中でも人気のある星野エリアの日帰り入浴施設「トンボの湯」は、星野温泉を源泉かけ流しで提供しています。星野温泉の泉質名は、ナトリウム-炭酸水素塩・塩化物泉。この場合、一番特徴を表している泉質は炭酸水素塩泉であり、次に塩化物泉の特徴もある、と読み解くのが正解です。

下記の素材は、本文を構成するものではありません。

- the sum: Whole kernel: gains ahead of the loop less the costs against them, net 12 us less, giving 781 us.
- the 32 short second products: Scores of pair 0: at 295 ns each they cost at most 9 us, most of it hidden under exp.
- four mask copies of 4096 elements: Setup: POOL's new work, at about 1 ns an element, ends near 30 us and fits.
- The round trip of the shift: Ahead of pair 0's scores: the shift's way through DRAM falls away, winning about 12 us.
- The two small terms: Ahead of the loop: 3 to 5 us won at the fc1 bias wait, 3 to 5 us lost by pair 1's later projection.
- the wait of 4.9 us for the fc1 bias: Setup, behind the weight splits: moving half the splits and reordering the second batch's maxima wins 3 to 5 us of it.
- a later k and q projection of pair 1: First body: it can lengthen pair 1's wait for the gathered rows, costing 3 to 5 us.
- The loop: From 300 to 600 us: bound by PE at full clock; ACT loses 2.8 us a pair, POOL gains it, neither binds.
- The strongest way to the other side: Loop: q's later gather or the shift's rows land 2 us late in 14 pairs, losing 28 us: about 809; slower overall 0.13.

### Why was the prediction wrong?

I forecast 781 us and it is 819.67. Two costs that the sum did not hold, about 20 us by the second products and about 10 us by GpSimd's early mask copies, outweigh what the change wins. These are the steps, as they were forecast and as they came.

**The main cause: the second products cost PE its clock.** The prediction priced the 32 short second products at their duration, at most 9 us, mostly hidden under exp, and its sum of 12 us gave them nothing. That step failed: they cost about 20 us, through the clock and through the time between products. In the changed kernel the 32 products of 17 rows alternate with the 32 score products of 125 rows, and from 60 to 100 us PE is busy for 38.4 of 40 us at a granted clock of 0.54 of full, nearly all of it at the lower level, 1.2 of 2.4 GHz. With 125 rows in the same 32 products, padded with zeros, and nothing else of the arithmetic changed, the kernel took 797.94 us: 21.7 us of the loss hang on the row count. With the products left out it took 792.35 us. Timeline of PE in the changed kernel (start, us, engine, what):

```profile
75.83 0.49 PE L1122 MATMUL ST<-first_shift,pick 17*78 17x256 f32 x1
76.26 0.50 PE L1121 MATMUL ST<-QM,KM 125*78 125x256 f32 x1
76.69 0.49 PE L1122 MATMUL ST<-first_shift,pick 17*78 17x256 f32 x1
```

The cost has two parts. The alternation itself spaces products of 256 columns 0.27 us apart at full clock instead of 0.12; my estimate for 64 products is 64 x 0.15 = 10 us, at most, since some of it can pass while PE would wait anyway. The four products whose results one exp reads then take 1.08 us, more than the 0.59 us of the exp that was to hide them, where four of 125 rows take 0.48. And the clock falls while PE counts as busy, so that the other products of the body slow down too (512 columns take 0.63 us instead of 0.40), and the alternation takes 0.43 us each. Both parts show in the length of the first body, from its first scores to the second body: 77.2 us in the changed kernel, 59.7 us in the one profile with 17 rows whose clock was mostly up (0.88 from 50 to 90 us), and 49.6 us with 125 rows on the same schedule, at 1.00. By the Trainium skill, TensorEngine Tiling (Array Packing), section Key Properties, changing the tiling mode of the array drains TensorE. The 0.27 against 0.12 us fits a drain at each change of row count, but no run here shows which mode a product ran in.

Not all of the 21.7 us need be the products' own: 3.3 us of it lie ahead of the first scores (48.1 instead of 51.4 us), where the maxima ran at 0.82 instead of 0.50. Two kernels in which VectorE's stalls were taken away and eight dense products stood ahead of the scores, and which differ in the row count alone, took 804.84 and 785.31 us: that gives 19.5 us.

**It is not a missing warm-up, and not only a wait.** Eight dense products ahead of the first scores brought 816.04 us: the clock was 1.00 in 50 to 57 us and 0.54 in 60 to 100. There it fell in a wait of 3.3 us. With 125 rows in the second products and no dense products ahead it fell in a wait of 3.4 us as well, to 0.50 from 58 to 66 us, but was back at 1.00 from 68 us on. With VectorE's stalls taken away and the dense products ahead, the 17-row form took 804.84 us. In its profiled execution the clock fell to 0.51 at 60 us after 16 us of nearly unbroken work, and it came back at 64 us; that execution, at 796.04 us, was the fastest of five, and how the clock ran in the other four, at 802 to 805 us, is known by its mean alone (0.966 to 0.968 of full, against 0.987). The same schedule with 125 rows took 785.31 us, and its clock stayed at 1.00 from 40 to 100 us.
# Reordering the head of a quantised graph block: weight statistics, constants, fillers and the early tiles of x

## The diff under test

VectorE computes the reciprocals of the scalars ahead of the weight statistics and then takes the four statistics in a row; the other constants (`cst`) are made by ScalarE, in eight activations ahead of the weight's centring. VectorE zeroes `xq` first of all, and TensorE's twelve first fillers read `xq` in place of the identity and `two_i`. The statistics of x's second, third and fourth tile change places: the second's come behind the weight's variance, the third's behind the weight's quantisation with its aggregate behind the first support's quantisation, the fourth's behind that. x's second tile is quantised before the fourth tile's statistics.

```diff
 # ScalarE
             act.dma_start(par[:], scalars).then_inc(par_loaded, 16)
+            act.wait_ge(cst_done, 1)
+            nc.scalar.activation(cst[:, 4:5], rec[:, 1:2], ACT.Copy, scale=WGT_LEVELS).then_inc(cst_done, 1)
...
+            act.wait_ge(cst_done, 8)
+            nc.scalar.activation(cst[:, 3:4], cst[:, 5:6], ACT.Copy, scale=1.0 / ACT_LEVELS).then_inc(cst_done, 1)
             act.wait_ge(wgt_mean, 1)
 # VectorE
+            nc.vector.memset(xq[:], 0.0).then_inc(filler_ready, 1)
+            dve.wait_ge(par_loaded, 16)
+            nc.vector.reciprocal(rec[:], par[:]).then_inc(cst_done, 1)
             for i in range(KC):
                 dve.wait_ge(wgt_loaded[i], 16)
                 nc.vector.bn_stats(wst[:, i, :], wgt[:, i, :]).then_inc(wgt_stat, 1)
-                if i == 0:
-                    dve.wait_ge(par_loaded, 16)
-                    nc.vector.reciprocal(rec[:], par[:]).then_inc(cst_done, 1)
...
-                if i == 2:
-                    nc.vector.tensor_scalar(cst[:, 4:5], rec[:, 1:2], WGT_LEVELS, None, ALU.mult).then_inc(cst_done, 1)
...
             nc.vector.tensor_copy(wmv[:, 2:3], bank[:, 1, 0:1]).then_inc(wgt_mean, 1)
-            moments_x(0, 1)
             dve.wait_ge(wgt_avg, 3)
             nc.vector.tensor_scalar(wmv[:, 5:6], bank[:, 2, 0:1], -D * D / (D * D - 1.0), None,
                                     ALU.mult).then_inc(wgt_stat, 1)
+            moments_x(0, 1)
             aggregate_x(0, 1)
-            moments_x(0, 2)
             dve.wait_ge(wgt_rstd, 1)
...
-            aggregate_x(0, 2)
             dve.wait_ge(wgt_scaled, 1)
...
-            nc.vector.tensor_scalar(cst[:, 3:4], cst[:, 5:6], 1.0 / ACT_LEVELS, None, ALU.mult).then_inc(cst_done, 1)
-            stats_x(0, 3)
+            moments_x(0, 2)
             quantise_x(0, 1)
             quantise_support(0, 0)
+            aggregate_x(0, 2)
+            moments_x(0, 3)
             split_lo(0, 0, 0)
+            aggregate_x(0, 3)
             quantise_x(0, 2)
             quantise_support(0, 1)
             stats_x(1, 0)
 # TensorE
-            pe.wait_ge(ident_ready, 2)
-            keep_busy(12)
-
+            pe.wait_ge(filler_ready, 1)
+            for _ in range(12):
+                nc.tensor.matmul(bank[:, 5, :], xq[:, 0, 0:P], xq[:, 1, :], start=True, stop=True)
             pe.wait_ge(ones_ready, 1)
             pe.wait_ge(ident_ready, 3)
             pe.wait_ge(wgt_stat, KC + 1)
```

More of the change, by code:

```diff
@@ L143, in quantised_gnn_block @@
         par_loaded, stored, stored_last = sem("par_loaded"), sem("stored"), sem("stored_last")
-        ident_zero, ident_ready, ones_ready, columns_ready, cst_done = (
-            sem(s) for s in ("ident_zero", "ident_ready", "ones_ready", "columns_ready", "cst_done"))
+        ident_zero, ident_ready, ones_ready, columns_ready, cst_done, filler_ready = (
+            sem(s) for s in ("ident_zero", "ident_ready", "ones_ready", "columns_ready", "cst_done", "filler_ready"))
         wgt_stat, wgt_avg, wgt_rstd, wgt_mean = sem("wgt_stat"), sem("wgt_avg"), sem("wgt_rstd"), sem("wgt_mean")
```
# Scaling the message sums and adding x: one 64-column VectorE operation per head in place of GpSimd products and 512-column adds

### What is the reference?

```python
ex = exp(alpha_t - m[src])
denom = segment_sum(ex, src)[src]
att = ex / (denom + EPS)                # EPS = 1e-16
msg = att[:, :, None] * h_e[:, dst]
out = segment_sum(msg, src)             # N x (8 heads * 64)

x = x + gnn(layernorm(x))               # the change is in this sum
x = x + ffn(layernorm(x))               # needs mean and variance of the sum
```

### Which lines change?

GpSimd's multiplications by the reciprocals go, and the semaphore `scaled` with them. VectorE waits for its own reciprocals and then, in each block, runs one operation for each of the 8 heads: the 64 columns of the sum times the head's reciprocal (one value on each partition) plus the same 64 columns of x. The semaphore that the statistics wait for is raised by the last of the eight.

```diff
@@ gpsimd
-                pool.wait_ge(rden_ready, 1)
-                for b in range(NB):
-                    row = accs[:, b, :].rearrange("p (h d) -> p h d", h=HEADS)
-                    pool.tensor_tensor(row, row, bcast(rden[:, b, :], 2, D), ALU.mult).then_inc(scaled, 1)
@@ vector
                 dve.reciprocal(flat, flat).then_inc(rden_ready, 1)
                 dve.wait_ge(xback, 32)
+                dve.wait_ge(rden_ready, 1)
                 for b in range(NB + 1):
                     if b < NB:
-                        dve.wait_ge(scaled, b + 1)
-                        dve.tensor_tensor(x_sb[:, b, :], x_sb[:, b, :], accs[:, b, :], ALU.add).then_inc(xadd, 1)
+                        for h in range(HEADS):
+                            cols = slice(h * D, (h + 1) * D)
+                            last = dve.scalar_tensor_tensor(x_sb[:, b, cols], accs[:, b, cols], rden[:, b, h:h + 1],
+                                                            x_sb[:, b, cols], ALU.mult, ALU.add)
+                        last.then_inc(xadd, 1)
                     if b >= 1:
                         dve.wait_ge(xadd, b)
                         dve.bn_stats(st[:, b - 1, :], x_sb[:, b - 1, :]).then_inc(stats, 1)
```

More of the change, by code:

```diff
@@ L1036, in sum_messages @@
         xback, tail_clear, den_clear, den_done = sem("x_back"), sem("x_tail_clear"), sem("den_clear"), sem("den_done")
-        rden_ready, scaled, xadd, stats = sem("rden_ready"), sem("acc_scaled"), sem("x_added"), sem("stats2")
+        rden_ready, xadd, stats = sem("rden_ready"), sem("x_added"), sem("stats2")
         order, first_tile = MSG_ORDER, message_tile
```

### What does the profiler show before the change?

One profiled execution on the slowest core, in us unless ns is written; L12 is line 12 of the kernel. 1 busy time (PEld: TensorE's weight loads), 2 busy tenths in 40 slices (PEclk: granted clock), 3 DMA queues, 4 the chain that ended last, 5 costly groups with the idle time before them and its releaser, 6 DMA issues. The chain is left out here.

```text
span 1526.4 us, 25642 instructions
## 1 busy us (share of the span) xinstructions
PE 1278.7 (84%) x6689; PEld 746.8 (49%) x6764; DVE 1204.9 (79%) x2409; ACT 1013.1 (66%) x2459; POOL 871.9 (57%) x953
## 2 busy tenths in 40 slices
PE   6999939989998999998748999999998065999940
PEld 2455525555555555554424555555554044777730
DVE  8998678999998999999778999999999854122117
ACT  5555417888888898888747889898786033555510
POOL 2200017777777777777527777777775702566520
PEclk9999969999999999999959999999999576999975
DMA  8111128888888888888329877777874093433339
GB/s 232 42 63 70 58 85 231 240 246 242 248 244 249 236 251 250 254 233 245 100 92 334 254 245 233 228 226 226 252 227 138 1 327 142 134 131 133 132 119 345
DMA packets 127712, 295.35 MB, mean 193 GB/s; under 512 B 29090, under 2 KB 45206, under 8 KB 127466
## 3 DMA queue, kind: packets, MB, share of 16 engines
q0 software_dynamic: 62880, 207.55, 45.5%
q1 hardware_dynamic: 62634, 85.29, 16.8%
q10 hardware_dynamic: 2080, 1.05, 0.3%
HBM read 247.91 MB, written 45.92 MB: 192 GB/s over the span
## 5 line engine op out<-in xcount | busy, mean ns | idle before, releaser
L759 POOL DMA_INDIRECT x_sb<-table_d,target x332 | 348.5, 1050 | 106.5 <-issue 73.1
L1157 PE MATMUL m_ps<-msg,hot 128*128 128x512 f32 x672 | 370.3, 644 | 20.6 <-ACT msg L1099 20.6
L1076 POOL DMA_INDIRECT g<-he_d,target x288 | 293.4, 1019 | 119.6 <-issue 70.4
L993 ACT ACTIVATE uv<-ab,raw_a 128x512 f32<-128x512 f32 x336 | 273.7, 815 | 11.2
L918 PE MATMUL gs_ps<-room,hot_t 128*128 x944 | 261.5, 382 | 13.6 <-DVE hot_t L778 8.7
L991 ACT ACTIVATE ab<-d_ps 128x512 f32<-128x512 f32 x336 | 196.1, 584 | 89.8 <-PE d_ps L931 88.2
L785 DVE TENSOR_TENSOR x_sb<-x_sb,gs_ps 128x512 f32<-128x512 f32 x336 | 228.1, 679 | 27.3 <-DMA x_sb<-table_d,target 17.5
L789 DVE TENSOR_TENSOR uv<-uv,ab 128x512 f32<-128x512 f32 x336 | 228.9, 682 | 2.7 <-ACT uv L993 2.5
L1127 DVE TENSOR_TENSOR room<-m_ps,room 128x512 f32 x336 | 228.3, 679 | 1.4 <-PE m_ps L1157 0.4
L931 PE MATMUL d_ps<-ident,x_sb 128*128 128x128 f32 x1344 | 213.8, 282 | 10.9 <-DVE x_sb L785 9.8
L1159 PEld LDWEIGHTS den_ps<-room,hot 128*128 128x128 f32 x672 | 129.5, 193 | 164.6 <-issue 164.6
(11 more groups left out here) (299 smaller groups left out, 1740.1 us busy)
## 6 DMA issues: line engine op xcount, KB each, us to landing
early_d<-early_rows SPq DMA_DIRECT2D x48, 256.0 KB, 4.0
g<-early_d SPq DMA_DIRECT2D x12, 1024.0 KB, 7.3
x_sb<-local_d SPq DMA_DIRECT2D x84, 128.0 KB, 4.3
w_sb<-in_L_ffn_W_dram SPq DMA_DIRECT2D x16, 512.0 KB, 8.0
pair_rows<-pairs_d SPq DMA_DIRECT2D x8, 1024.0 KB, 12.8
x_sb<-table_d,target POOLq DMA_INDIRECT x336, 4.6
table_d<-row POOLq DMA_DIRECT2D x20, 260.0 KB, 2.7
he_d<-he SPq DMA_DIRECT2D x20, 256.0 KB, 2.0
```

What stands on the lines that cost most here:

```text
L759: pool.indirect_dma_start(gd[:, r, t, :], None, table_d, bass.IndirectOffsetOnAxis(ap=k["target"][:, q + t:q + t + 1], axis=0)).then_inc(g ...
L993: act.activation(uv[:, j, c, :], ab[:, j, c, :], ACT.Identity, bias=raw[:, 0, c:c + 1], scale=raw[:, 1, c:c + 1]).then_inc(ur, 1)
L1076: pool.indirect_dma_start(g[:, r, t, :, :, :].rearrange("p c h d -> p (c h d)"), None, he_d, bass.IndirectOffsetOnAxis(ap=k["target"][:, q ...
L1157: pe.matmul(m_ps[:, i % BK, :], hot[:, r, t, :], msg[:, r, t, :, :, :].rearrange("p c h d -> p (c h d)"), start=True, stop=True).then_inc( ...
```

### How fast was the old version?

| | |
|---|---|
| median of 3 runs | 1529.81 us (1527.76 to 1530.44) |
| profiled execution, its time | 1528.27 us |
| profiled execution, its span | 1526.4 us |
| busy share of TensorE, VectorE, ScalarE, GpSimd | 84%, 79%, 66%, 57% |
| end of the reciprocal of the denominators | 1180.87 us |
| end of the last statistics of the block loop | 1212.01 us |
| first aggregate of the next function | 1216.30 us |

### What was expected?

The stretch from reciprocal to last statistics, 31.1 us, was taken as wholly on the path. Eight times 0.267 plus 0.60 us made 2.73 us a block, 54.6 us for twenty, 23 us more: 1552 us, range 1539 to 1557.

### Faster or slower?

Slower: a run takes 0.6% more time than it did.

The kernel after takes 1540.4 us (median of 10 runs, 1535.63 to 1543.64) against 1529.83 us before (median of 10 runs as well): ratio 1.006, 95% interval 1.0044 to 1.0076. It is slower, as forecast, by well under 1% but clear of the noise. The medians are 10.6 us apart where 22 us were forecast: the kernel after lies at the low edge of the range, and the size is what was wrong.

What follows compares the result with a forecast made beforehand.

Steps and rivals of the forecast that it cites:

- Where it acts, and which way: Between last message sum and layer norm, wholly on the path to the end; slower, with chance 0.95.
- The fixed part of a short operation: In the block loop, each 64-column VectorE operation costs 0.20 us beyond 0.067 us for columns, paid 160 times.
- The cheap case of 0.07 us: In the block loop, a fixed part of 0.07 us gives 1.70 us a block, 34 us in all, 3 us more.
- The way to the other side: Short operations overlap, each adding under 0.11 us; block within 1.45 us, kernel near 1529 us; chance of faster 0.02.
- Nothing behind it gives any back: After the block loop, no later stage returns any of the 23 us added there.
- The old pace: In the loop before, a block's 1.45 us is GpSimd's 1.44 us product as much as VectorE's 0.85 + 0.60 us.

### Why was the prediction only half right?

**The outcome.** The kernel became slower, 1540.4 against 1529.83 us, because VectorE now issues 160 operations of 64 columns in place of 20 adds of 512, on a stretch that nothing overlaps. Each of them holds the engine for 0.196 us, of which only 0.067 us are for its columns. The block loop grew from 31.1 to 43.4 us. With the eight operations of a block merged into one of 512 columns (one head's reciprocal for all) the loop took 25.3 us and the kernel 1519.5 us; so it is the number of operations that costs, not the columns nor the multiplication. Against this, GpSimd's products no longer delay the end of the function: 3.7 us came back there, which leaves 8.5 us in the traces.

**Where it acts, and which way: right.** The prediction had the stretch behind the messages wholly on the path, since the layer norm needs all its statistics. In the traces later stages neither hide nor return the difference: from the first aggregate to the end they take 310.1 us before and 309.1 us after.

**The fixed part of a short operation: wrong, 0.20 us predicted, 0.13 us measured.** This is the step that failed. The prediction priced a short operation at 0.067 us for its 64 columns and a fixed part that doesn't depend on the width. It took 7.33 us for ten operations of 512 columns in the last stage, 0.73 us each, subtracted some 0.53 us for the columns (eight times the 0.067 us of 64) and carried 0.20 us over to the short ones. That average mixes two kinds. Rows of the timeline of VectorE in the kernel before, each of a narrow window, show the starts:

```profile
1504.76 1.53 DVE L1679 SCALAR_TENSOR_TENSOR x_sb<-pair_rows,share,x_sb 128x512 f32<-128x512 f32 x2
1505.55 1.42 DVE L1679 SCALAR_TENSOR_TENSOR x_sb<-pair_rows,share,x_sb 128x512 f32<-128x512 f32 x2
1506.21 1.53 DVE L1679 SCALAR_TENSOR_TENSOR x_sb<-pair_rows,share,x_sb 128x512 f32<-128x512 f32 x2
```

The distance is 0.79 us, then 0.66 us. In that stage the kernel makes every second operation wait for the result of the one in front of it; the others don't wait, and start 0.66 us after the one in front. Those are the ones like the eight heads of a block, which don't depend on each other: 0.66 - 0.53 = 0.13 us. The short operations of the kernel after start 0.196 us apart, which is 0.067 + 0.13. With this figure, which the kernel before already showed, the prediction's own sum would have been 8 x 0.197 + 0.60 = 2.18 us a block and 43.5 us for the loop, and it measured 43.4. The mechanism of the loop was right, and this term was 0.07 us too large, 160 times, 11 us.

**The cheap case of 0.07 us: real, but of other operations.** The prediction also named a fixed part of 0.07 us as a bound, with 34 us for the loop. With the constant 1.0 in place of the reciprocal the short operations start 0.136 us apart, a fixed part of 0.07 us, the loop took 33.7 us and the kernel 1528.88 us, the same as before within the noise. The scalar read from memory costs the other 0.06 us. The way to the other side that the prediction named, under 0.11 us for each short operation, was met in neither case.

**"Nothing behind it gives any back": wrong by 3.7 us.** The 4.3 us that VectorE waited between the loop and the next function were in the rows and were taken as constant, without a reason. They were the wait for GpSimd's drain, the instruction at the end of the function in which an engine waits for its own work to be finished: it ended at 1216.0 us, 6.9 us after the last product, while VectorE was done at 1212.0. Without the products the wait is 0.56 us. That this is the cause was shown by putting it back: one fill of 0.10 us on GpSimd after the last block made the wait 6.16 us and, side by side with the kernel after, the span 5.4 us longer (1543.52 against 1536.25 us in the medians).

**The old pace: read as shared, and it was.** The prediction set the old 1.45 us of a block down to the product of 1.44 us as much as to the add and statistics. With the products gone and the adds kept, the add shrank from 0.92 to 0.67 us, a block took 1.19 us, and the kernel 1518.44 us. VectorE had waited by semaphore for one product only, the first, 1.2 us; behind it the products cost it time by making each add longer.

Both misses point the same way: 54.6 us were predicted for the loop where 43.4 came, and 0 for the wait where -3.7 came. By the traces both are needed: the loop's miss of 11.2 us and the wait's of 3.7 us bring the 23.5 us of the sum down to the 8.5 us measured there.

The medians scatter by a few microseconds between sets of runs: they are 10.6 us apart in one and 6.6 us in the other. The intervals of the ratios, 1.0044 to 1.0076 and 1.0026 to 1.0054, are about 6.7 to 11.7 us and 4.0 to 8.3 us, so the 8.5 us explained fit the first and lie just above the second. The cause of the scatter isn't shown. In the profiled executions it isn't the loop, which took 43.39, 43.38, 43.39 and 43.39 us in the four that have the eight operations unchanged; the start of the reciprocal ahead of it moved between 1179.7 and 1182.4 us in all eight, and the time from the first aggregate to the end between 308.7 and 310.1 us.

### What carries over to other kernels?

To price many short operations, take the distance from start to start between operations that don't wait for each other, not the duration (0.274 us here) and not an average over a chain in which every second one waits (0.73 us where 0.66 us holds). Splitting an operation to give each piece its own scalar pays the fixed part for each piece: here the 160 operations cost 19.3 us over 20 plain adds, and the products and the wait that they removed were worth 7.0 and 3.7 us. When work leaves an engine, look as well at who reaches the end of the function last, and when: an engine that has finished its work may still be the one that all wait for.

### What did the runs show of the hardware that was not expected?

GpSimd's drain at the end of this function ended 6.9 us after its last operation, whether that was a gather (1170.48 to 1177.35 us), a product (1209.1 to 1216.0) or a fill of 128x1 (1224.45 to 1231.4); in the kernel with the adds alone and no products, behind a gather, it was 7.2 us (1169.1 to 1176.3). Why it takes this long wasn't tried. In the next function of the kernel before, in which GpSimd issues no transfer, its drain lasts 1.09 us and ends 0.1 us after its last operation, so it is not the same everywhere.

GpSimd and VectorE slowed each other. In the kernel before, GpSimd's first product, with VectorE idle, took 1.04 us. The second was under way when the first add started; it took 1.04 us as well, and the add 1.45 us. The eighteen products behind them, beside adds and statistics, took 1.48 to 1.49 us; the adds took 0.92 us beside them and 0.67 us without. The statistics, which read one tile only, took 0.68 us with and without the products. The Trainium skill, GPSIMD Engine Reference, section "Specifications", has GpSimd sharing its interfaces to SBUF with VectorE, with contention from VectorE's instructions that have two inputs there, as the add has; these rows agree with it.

トンボの湯の泉質は炭酸水素塩泉。重曹効果で肌の汚れをすっきりと洗い流す「美肌の湯」です。源泉かけ流しということもあり、お湯に触れると指先が「ツルツル、とろり」とする感触があります。源泉温度そのまま、少しぬるめの温度がまた、夏の温泉としてぴったりです。

星野温泉エリアで宿泊するなら、今や日本を代表する高級ホテル「星のや軽井沢」。または、もう少し浅間山側に進むと「塩壺温泉ホテル」があります。以前訪れたとき、塩壺温泉ホテルの源泉は星野温泉の昔の源泉を使用しているとお聞きしました。和風の落ち着いた雰囲気の「塩壺温泉ホテル」、ラグジュアリーな滞在を約束する「星のや軽井沢」。どちらも軽井沢の豊かな自然を満喫できるおすすめの宿です。

 

 

 

高原リゾートで温泉から雲海を満喫

新潟県妙高市の赤倉温泉は、江戸時代から豊富な湯量で人気のリゾート地です。冬は良質なパウダースノーを求めて、世界中からスキーヤーが集まる場所でもあります。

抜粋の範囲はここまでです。